The program has reversed the steady decline in their population, and now there are more bluebirds in the area than at any time in living memory. Over 700 of them fledged from these boxes alone last year. The Virginia Bluebird Society collects breeding data from across the state, and at summer’s end we will know what impact the hard winter had on their population.

Chickadee nesting in bluebird box
Chickadee nesting in bluebird box

There were bluebirds in our yard until the deep freeze started in February, but we saw few afterwards. There are reports of birds found dead in nest-boxes where they were roosting. Drinking water was frozen for several weeks, and there were few berries or other natural foods at the end of winter. Perhaps the hard weather explains why a chickadee took up residence in one of our bluebird boxes, a tufted titmouse in another, and Carolina wren is building a nest in a third. One box is vacant where a pair of bluebirds raised two broods last year.

Bluebird laying recordBluebirds are nesting elsewhere, but they started late this year, although no later than in the past two years. Our records for 2012-15 suggest their breeding schedule is flexible, so that hungry fledglings are not hatched before insects are abundant again. In the warm spring of 2012, the first eggs were laid three weeks early.

The great horned owls breeding on Jamestown Island don’t have to be respecters of temperature and weather because their prey is ever present. They were sitting on eggs in January, and their owlets were almost ready to fly when the bluebirds were starting to gather straw and down to line their nests.

Red-shouldered hawk on nest
Red-shouldered hawk on nest

Besides the vagaries of weather, bluebirds face the daily challenge of evading predators.
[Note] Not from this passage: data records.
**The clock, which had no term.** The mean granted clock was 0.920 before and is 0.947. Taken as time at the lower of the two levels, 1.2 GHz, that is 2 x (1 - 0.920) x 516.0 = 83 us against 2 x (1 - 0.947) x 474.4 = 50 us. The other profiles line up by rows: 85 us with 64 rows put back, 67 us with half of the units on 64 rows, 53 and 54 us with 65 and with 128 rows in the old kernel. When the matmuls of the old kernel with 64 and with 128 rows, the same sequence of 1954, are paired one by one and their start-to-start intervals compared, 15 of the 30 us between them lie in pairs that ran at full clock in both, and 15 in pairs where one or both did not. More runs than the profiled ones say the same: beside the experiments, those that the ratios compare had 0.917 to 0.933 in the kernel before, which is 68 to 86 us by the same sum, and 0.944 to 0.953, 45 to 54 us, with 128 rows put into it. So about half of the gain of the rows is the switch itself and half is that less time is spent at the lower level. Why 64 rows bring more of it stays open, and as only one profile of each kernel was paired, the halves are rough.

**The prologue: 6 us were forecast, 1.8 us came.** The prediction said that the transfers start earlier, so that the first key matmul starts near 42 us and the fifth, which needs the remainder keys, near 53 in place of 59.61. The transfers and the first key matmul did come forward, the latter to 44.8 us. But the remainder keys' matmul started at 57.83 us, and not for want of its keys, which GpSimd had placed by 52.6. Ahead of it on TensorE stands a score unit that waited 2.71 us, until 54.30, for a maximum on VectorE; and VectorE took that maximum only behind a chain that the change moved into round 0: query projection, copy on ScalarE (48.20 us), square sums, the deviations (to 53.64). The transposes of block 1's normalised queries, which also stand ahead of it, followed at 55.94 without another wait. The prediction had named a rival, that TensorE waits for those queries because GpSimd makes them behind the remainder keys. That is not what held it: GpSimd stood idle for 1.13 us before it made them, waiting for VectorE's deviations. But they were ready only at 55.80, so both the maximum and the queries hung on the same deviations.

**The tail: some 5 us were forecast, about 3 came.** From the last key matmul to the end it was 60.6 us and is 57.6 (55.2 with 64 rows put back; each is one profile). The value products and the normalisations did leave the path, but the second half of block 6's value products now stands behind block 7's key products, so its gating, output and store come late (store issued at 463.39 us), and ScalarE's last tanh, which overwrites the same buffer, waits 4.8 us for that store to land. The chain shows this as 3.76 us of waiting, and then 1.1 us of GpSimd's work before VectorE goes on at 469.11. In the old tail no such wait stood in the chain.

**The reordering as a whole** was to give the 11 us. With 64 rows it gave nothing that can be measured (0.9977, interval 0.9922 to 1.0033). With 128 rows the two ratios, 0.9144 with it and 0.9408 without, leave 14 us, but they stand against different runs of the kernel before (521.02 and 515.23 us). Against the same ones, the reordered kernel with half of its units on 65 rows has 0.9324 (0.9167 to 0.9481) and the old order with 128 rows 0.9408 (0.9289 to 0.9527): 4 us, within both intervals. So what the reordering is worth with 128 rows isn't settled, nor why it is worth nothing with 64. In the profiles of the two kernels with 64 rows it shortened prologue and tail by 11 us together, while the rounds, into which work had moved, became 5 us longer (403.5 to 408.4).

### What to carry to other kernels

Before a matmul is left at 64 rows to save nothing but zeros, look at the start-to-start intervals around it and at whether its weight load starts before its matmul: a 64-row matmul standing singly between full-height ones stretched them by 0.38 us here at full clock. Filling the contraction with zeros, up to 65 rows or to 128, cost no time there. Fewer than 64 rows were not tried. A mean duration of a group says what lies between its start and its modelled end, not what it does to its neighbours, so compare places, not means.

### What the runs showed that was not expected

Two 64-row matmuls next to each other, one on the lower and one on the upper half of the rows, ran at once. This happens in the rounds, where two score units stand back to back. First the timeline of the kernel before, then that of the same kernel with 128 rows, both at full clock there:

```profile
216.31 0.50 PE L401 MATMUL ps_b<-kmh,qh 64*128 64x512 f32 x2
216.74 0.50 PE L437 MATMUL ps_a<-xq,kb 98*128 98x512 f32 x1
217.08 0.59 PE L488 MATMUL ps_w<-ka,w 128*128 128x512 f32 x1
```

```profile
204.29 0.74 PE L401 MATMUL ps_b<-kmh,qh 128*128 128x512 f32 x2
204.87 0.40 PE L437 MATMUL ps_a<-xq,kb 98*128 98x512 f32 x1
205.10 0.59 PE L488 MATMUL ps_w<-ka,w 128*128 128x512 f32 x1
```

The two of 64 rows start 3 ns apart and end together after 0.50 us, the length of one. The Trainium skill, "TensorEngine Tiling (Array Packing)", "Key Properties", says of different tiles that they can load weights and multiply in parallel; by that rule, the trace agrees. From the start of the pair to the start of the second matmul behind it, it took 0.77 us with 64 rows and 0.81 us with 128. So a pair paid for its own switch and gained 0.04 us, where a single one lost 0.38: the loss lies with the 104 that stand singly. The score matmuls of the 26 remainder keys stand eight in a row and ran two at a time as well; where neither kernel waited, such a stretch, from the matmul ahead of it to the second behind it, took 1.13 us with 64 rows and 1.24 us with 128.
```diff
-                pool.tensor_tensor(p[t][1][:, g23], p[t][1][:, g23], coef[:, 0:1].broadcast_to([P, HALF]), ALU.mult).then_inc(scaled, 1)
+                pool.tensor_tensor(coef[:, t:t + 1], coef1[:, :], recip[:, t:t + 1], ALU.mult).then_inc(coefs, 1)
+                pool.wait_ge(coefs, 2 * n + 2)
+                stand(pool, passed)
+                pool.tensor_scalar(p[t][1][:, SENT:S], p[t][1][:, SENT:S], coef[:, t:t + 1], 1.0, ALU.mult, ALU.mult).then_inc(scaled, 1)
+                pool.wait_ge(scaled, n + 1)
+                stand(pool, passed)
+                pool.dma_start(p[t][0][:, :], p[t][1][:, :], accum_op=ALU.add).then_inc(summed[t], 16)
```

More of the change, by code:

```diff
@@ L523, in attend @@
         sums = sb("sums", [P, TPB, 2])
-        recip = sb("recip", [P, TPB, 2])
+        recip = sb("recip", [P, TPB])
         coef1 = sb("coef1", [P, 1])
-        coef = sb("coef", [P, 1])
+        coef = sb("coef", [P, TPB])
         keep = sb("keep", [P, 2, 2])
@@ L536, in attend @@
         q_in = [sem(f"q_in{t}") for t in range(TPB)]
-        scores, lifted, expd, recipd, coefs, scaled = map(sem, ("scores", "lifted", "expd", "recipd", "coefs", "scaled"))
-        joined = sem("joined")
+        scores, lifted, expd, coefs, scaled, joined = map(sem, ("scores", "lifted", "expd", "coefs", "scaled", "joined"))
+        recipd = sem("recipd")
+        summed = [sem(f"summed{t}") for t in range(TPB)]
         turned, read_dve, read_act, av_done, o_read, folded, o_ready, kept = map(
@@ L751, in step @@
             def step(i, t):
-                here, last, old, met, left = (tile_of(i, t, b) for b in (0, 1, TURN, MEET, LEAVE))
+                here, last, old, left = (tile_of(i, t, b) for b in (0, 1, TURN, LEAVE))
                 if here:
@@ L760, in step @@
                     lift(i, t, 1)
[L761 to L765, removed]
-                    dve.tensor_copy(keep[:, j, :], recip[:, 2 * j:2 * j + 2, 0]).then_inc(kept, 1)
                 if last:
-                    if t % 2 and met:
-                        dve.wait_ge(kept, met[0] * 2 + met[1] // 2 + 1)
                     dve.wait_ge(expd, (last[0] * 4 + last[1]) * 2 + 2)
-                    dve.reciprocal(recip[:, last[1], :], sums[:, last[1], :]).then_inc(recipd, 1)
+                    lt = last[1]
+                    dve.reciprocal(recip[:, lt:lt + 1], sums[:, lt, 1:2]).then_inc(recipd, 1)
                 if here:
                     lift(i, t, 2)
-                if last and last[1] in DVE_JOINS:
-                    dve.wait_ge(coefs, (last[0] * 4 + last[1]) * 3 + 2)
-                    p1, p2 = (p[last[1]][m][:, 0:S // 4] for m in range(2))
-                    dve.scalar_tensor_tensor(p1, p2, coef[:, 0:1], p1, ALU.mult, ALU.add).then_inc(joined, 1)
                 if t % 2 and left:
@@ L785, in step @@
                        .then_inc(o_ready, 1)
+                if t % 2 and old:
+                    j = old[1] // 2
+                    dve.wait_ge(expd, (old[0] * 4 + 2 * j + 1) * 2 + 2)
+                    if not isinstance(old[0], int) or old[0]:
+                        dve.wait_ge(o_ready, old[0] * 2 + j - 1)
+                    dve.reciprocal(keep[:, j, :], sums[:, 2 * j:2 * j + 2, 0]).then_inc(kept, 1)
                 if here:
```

They have little to fear from nocturnal species like owls, but a pair of red-shouldered hawks has taken up residence in our woodlot, and I guess they have chicks sitting on the untidy matt of sticks in the fork of a loblolly pine. Their breeding schedule coincides with the re-appearance of frogs and reptiles and when baby rodents set foot out of the nest and naïve baby birds flutter out of theirs. We hear the hawks screaming kee-rah all day long to scare birds out of cover or before taking a dive at them on the bird feeder. I feel no special sympathy for an English sparrow in yellow talons, but there would be a rush of emotion if I noticed a splash of blue on prey feathers.